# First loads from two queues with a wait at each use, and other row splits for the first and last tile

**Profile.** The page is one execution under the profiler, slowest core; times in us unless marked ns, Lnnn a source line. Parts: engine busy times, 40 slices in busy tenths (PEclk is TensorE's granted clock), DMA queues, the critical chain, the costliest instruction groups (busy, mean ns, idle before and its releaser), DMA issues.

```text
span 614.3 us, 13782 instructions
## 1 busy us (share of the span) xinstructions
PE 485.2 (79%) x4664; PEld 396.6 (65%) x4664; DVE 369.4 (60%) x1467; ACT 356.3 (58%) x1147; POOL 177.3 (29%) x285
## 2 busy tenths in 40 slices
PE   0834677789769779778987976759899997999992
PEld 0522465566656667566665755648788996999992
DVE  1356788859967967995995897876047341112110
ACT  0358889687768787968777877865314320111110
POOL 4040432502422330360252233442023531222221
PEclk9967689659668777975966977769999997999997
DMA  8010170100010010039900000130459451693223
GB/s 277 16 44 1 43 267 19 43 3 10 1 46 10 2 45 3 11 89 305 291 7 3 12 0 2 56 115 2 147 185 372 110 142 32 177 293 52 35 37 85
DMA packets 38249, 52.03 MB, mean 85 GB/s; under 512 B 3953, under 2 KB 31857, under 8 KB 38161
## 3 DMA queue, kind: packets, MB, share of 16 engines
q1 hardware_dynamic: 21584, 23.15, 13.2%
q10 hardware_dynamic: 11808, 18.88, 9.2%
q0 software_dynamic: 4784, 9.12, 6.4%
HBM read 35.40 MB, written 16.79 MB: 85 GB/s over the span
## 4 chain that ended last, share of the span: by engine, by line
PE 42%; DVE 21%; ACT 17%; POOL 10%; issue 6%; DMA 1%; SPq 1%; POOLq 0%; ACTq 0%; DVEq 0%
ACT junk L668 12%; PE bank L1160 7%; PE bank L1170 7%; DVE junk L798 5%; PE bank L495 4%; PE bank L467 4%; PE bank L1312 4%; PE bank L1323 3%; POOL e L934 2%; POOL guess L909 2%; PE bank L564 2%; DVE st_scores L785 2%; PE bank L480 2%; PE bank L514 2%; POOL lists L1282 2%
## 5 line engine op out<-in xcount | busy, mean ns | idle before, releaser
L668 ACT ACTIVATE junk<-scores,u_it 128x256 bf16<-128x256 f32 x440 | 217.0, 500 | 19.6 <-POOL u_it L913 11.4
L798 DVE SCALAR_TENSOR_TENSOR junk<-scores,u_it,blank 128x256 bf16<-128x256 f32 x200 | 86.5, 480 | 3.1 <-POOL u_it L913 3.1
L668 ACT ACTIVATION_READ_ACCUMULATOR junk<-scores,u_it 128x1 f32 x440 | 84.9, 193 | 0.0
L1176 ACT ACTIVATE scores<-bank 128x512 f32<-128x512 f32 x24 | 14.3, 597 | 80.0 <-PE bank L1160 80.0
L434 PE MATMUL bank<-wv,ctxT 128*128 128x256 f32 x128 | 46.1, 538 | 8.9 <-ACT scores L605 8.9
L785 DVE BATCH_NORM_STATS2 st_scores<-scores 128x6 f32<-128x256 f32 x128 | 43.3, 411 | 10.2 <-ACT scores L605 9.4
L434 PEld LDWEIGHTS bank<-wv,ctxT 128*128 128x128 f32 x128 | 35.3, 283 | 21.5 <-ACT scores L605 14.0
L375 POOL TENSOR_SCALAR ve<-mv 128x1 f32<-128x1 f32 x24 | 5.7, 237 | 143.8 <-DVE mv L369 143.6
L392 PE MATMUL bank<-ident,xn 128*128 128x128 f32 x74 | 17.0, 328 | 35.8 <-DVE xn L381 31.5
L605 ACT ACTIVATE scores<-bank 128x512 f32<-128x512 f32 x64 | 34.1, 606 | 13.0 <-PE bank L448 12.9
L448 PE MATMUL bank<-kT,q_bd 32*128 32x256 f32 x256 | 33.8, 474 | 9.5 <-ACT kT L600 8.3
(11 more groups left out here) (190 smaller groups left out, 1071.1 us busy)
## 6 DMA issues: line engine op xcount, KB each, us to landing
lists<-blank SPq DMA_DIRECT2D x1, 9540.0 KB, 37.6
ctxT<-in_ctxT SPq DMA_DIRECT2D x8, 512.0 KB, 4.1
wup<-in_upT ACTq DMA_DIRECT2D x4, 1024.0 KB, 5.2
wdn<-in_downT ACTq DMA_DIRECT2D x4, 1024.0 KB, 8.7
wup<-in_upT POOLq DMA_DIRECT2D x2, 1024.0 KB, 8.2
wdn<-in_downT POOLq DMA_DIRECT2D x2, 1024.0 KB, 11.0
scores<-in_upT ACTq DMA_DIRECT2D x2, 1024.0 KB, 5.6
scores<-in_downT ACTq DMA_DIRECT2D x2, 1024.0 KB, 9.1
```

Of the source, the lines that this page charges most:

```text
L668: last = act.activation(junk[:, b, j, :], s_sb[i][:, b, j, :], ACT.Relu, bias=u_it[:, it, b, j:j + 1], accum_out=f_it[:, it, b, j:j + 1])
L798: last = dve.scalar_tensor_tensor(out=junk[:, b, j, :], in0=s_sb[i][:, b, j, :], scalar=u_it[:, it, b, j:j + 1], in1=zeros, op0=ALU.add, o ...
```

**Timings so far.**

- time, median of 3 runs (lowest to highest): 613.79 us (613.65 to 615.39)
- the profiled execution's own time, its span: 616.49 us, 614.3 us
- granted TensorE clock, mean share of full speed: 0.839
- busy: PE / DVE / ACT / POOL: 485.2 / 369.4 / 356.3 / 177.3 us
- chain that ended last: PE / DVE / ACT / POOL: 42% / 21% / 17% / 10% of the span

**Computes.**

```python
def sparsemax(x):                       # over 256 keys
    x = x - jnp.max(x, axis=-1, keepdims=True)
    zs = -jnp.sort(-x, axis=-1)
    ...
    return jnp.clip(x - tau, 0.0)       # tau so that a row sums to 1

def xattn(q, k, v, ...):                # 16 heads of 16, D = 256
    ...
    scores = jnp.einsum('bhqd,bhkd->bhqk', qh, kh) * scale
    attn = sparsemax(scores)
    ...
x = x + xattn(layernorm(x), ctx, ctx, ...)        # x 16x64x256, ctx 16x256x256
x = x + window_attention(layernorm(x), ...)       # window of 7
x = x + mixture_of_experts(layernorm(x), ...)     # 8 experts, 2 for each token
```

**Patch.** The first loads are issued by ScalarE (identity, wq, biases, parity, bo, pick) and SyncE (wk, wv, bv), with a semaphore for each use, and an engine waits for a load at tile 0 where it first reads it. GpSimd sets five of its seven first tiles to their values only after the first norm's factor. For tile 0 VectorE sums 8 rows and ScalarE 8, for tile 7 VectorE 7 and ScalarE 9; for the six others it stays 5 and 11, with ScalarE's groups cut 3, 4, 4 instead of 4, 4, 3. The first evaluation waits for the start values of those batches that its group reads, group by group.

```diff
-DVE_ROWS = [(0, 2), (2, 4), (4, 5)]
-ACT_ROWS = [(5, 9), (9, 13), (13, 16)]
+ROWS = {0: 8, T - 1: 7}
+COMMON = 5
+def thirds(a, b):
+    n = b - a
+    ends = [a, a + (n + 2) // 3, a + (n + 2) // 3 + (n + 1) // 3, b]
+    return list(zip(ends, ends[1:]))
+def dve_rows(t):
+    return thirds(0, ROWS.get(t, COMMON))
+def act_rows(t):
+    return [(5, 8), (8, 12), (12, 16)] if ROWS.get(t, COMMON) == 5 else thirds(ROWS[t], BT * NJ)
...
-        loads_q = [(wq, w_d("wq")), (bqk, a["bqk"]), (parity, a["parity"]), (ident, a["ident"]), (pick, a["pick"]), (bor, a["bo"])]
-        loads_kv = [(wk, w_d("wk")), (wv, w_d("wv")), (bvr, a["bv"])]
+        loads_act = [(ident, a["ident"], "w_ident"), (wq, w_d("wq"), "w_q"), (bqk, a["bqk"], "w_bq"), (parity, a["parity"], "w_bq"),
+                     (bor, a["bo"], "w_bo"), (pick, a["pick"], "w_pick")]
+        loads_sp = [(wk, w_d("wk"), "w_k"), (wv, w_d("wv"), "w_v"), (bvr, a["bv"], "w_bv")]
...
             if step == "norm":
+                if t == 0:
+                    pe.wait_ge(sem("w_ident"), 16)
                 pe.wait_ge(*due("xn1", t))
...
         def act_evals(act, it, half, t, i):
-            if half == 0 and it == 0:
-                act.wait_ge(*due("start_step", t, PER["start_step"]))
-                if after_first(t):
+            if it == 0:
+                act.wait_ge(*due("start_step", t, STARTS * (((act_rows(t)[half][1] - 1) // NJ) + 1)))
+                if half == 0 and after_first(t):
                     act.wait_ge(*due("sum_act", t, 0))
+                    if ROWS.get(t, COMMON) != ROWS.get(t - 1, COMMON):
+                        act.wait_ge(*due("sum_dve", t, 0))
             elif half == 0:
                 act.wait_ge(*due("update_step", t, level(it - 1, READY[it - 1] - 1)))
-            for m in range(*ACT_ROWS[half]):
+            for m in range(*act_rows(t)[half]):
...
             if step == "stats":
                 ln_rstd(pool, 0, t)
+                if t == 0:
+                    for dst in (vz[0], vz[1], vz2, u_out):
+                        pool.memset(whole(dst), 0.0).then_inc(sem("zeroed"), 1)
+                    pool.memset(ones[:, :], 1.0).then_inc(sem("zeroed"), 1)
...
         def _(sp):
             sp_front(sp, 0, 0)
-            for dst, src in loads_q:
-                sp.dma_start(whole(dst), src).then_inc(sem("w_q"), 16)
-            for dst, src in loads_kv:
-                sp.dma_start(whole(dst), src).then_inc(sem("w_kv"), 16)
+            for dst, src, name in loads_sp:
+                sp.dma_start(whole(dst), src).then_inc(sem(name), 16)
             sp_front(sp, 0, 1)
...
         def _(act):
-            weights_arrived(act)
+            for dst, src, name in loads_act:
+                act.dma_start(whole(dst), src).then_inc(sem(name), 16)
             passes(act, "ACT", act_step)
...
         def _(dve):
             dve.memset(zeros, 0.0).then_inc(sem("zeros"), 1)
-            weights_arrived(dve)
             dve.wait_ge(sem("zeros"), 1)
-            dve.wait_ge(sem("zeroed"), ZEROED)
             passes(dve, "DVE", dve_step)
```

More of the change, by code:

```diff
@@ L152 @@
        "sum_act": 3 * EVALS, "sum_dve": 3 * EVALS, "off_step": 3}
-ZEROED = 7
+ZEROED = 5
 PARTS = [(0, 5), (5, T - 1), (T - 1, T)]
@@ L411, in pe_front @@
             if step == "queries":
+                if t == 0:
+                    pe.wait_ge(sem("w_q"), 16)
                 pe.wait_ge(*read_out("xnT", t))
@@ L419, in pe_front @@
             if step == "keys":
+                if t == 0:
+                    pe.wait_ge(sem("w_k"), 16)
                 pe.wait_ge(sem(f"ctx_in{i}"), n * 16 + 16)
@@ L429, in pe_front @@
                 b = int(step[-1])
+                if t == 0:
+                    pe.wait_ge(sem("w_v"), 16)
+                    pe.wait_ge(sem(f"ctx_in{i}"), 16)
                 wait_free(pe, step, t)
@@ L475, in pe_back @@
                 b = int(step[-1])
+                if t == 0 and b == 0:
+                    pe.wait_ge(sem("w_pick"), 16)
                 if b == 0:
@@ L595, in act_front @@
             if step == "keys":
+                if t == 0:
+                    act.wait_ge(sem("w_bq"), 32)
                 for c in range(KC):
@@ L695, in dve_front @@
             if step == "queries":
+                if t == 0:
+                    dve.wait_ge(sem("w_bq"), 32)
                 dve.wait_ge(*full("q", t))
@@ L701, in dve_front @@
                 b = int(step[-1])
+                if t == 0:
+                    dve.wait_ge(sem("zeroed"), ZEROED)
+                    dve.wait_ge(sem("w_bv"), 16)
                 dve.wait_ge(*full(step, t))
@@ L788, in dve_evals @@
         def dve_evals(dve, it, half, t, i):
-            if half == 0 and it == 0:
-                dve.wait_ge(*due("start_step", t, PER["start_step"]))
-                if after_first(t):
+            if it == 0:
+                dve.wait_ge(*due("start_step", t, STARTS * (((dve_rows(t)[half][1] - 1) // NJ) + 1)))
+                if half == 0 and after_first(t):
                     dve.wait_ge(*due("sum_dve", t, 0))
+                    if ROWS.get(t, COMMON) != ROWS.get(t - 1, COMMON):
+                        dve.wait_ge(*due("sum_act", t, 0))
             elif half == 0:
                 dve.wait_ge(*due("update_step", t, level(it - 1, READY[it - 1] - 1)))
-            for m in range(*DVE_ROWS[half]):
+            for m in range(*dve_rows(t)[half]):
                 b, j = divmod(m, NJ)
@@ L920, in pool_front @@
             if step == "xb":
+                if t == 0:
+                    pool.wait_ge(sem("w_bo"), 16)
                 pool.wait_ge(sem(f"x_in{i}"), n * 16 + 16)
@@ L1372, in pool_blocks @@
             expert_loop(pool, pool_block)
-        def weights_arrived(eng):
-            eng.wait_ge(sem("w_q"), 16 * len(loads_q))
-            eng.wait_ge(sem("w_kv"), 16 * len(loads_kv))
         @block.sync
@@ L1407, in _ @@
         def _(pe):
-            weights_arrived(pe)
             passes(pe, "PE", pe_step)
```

_ _ _ _

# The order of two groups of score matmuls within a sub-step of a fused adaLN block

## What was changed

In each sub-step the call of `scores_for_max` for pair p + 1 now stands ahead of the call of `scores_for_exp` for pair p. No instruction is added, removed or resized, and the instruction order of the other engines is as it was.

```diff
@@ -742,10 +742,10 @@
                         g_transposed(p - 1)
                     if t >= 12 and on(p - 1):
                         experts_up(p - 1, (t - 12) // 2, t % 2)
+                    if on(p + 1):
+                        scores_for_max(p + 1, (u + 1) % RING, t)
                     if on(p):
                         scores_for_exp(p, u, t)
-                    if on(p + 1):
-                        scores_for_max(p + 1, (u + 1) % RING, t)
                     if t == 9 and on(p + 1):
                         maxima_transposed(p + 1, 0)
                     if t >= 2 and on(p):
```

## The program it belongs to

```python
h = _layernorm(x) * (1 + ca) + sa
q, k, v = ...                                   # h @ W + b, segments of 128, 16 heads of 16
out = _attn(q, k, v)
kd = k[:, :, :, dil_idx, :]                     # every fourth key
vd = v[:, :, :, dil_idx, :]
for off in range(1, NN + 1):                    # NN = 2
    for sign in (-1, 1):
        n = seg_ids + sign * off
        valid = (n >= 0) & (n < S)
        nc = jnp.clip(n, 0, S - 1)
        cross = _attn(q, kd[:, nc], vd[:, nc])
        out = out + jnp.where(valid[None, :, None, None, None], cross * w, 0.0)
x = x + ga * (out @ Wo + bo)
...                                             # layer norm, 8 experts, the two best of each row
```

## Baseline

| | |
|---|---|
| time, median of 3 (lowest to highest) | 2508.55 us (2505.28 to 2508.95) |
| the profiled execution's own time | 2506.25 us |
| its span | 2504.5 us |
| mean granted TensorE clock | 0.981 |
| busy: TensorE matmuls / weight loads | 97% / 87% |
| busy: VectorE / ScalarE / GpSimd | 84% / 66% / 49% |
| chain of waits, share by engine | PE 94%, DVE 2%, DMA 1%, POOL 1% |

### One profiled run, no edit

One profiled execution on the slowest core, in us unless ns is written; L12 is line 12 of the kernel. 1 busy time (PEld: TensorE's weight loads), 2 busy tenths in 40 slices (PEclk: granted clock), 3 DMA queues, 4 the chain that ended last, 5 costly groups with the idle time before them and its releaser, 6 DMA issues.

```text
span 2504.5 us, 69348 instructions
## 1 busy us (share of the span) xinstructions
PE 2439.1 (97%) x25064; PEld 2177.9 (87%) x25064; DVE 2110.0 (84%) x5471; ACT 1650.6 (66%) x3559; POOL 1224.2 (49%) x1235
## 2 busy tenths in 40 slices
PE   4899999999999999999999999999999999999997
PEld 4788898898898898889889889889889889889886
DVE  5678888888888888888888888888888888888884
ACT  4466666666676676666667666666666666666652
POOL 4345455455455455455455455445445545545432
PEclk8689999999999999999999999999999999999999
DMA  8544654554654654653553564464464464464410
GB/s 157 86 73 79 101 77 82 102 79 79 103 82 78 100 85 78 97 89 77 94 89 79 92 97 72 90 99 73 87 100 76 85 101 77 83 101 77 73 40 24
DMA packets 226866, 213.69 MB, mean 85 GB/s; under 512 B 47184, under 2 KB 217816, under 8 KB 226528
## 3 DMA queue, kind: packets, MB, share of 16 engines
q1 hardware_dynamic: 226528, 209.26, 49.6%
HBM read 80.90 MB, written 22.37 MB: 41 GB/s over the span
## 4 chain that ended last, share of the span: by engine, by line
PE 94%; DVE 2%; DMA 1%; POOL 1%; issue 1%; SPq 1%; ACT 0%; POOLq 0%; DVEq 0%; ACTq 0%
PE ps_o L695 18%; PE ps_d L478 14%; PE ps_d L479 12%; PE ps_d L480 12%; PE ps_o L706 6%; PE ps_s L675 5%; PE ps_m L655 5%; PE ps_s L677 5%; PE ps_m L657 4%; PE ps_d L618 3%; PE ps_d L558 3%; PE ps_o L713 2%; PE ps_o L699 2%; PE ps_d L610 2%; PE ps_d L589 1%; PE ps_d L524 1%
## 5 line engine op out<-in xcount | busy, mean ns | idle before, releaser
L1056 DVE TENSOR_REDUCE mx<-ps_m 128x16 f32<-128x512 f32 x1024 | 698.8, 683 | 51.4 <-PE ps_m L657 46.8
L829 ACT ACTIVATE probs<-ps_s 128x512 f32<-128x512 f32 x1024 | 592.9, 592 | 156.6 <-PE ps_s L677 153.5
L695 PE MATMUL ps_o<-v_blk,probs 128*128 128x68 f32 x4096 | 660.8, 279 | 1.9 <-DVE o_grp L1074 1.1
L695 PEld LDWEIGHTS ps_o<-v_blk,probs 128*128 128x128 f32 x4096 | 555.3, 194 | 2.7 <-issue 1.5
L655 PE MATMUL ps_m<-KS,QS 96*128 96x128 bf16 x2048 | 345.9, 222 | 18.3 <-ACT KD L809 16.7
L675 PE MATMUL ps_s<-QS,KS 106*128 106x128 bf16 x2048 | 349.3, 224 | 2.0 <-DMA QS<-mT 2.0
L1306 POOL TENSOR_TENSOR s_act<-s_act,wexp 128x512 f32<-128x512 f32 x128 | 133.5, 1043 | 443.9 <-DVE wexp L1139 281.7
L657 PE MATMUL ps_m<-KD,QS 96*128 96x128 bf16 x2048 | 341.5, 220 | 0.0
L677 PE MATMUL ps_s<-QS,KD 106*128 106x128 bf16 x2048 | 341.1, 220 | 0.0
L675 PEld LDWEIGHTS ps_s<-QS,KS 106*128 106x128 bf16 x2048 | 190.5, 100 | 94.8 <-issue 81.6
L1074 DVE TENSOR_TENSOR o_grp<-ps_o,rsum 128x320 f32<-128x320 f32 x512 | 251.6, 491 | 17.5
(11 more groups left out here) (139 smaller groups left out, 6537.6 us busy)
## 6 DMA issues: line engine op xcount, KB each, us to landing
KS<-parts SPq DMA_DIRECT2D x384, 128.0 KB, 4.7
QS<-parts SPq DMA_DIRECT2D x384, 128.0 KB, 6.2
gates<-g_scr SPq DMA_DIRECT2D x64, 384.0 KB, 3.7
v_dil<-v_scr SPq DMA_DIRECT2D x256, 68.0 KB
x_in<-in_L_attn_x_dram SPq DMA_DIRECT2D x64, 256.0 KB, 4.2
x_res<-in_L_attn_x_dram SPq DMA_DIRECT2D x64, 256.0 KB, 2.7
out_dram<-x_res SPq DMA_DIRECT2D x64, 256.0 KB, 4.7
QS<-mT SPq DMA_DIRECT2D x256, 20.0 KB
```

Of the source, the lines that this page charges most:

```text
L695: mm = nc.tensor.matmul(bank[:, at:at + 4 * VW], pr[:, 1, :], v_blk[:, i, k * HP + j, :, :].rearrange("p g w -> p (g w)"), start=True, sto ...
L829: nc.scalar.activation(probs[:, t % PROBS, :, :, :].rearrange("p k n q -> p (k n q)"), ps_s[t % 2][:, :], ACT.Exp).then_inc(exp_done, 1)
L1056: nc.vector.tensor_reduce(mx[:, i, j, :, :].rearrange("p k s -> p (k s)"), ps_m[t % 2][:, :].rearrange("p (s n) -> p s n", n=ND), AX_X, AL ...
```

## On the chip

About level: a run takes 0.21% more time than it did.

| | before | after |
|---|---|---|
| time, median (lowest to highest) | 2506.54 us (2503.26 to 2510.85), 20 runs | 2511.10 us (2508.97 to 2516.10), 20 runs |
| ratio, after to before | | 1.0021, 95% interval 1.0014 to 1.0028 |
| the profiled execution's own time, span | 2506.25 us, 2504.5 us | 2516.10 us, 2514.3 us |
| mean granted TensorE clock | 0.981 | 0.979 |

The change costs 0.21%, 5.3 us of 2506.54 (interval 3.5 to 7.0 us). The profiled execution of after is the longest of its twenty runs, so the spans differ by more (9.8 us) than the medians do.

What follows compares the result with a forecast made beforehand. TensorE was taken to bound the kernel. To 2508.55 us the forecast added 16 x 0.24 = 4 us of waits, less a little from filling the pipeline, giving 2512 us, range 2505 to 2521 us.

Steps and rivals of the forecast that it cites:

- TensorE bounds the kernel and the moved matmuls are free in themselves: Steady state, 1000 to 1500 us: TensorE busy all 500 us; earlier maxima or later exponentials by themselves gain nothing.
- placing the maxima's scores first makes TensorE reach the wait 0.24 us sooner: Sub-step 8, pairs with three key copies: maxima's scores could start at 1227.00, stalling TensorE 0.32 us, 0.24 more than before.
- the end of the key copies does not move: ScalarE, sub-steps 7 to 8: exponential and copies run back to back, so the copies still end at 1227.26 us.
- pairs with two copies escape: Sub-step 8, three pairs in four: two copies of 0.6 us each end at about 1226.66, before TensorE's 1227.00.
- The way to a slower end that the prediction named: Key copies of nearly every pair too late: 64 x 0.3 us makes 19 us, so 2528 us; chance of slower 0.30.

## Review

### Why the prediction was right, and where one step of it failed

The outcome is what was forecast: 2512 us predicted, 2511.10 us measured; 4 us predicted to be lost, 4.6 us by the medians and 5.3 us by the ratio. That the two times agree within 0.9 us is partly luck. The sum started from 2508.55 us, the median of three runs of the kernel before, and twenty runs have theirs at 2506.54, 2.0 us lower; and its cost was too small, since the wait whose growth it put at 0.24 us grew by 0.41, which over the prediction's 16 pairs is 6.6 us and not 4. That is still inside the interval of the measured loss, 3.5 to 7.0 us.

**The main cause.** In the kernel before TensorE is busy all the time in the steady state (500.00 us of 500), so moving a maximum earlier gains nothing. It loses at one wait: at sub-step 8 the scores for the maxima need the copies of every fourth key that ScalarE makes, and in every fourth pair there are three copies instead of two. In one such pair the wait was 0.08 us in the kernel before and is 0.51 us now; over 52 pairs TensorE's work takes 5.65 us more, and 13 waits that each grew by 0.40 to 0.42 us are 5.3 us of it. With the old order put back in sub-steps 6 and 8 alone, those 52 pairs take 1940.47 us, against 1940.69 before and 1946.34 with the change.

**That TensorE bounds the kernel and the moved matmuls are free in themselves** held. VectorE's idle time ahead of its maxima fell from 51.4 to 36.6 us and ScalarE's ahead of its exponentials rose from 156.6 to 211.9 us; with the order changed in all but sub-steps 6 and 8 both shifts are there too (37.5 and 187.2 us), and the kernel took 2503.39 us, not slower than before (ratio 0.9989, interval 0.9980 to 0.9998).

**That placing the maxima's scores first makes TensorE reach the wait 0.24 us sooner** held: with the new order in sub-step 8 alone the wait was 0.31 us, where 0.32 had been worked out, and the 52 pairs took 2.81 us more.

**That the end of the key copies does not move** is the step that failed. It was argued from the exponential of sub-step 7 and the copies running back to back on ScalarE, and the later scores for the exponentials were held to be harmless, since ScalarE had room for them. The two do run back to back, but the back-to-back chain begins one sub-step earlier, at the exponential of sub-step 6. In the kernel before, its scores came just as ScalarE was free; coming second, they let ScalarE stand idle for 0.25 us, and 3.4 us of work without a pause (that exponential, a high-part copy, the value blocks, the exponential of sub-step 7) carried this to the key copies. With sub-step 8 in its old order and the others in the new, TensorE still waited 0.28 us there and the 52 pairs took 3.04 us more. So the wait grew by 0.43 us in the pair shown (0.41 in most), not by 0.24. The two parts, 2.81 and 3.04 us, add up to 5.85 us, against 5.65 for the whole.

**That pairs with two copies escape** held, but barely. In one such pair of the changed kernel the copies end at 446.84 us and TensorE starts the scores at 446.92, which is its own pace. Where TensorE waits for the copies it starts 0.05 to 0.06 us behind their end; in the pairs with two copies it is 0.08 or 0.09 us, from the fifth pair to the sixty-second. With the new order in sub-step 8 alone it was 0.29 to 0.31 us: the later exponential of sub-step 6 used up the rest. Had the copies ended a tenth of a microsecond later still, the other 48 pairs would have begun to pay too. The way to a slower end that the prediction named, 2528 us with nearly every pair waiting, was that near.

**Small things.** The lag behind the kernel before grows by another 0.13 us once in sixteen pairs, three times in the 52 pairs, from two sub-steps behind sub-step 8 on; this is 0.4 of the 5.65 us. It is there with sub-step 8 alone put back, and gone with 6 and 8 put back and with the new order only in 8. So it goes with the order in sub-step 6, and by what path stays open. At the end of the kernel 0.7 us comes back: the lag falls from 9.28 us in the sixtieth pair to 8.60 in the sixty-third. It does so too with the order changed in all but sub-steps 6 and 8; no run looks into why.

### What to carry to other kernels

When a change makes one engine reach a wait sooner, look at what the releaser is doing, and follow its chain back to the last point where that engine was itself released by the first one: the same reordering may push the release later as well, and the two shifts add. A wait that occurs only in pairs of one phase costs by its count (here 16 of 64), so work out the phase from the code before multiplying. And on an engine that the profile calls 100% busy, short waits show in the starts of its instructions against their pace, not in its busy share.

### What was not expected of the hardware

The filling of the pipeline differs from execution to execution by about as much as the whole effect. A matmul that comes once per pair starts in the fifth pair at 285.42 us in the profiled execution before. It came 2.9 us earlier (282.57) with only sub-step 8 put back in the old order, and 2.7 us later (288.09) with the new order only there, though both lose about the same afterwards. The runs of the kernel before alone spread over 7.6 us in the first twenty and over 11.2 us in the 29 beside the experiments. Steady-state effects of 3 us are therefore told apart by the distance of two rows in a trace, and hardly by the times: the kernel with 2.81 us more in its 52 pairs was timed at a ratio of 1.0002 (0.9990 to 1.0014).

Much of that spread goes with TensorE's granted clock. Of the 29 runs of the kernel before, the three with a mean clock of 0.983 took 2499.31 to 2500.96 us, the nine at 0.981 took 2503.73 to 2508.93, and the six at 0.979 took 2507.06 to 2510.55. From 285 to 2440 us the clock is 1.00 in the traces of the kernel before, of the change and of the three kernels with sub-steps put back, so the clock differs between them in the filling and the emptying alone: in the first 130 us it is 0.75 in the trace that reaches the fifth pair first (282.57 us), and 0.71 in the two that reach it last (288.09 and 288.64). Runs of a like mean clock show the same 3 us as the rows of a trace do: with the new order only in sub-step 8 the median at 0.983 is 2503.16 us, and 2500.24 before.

_ _ _ _

- _TRY IT_: Across the listing above, report every line where "medians" occurs.

- _EXERCISE ANSWER_:
The change costs 0.21%, 5.3 us of 2506.54 (interval 3.5 to 7.0 us). The profiled execution of after is the longest of its twenty runs, so the spans differ by more (9.8 us) than the medians do.
The outcome is what was forecast: 2512 us predicted, 2511.10 us measured; 4 us predicted to be lost, 4.6 us by the medians and 5.3 us by the ratio. That the two times agree within 0.9 us is partly luck. The sum started from 2508.55 us, the median of three runs of the kernel before, and twenty runs have theirs at 2506.54, 2.0 us lower; and its cost was too small, since the wait whose growth it put at 0.24 us grew by 0.41, which over the prediction's 16 pairs is 6.6 us and not 4. That is still inside the interval of the measured loss, 3.5 to 7.0 us.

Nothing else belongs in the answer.